GUI tests drive pages with streamlit.testing.v1.AppTest — in-process, no browser, no display. They pre-populate st.session_state with stashed-upload bytes (via the stash_upload() helper in tests/gui/conftest.py) and either click buttons via app.button[i].click().run() or assert on the session_state after the run.

Marker registered in pytest.ini. Default pytest runs everything; pytest -m 'not gui' skips them for a faster core-only loop. Coming-Soon stubs are pinned by the smoke tests so a regression ("import error", "missing widget") shows up immediately.

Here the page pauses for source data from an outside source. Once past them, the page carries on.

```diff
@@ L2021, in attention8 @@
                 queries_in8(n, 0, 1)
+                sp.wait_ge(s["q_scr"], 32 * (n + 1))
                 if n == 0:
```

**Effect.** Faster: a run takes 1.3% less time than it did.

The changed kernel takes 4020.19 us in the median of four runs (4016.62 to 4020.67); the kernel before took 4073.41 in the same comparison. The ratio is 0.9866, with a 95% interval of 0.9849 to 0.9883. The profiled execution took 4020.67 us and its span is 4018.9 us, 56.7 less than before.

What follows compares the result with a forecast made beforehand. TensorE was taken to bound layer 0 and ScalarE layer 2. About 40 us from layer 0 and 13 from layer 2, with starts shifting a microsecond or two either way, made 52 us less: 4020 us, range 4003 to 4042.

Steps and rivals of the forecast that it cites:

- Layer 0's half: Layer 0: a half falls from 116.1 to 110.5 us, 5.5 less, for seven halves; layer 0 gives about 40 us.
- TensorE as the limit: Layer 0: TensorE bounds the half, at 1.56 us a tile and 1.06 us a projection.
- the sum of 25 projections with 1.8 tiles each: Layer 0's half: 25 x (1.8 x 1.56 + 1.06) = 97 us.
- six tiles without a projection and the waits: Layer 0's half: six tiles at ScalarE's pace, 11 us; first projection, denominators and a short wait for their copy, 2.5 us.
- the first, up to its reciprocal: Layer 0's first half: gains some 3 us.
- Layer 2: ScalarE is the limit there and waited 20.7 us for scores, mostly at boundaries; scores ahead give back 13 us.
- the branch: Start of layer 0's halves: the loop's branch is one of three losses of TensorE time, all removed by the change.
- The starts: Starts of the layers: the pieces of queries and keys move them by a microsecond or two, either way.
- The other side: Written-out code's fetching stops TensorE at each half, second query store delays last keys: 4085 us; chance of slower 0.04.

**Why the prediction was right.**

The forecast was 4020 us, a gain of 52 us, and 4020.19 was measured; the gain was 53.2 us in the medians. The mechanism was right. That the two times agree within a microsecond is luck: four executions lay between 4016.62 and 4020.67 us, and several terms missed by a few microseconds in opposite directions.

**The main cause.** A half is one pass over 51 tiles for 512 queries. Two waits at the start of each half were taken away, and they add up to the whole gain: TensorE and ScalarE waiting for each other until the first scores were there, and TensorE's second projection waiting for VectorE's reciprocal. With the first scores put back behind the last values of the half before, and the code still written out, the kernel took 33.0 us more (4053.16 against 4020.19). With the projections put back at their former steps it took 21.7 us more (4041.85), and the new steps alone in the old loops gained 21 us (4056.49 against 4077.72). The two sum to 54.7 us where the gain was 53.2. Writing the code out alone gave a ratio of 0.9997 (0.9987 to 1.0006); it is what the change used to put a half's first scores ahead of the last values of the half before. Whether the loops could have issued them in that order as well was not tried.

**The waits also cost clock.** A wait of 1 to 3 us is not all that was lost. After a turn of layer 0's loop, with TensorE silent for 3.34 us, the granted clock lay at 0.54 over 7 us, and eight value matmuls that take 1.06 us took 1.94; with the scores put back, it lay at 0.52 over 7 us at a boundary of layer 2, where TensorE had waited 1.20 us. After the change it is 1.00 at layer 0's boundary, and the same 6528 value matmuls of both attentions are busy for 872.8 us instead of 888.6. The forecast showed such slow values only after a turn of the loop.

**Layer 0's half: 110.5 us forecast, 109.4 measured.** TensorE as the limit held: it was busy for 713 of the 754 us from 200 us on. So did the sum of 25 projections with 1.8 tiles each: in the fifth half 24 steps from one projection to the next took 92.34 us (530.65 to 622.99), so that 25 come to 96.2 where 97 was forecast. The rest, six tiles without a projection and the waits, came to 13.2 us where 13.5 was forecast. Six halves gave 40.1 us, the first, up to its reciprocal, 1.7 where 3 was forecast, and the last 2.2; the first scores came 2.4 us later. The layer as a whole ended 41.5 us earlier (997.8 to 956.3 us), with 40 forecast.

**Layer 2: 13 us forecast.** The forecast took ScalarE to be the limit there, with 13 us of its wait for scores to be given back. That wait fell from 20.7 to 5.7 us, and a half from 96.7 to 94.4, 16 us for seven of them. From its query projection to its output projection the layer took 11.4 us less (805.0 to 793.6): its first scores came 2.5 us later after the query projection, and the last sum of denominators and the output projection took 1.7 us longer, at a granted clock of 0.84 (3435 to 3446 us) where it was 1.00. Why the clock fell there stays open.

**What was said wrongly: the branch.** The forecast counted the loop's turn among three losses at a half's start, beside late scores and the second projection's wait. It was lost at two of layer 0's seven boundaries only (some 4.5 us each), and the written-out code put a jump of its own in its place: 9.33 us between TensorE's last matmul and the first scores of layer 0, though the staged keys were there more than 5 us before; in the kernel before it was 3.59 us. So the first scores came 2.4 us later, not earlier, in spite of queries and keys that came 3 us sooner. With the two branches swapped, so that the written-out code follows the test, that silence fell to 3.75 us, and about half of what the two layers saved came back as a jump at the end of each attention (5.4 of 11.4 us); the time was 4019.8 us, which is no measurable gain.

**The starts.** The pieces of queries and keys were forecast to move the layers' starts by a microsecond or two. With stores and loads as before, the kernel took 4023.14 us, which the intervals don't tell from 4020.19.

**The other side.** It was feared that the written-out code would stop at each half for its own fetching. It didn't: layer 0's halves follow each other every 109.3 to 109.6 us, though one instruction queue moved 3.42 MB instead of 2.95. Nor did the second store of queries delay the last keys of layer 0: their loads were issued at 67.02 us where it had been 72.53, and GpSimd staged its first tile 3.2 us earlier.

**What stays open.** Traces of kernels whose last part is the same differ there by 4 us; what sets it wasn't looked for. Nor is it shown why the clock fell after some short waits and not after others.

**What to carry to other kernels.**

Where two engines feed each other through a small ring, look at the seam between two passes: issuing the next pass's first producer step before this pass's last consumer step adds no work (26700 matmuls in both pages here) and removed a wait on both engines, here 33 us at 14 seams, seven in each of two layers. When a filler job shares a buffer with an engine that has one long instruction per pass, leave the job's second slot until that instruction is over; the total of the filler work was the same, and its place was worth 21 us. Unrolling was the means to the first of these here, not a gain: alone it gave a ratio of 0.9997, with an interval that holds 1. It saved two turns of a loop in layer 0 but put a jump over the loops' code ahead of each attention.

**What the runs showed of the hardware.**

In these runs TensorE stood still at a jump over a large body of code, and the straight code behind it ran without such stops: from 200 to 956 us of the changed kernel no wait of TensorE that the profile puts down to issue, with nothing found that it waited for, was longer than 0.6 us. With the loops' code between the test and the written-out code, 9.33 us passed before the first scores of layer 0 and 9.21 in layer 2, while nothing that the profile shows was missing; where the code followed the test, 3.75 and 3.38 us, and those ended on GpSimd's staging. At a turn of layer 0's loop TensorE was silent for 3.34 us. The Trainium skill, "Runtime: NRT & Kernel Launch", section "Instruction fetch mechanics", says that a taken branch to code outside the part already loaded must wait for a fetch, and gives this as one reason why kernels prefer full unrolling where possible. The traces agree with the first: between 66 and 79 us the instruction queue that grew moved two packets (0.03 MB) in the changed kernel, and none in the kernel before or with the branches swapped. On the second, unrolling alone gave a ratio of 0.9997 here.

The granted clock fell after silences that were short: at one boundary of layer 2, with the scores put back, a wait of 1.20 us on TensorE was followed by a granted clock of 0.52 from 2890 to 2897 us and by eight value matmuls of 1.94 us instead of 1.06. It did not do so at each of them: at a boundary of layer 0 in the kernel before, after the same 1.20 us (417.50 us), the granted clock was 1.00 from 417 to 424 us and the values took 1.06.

Fixture corpora: test-cases/text-cleaner-corpus/ (21 files) · test-cases/encodings-corpus/ (31 files) · test-cases/format-cleaner-corpus/ (7 files + spec).

Known limitations

  • Dedup pair-compare is O(n²) for fuzzy strategies. Exact-only strategies (every column uses Algorithm.EXACT at threshold 100) now route through an O(n) groupby fast path automatically — no API change. Fuzzy strategies can opt into prefix blocking via deduplicate(..., blocking_columns=[...], blocking_prefix_len=1) to partition pairs by a cheap key (trades recall for speed).
  • Threading is opt-in for format_standardizeStandardizeOptions.parallel_columns > 1 uses a thread pool. On CPython 3.12 the GIL caps the win at roughly neutral; the scaffolding is in place for free-threaded Python 3.13+.
  • Memory-bound — entire file loaded into pandas. Streaming reads exist but not integrated with the dedup engine.
  • No multi-sheet dedup — each Excel sheet processed independently.
  • Phonenumbers minimum-length — international numbers without country codes fall back to digits-only.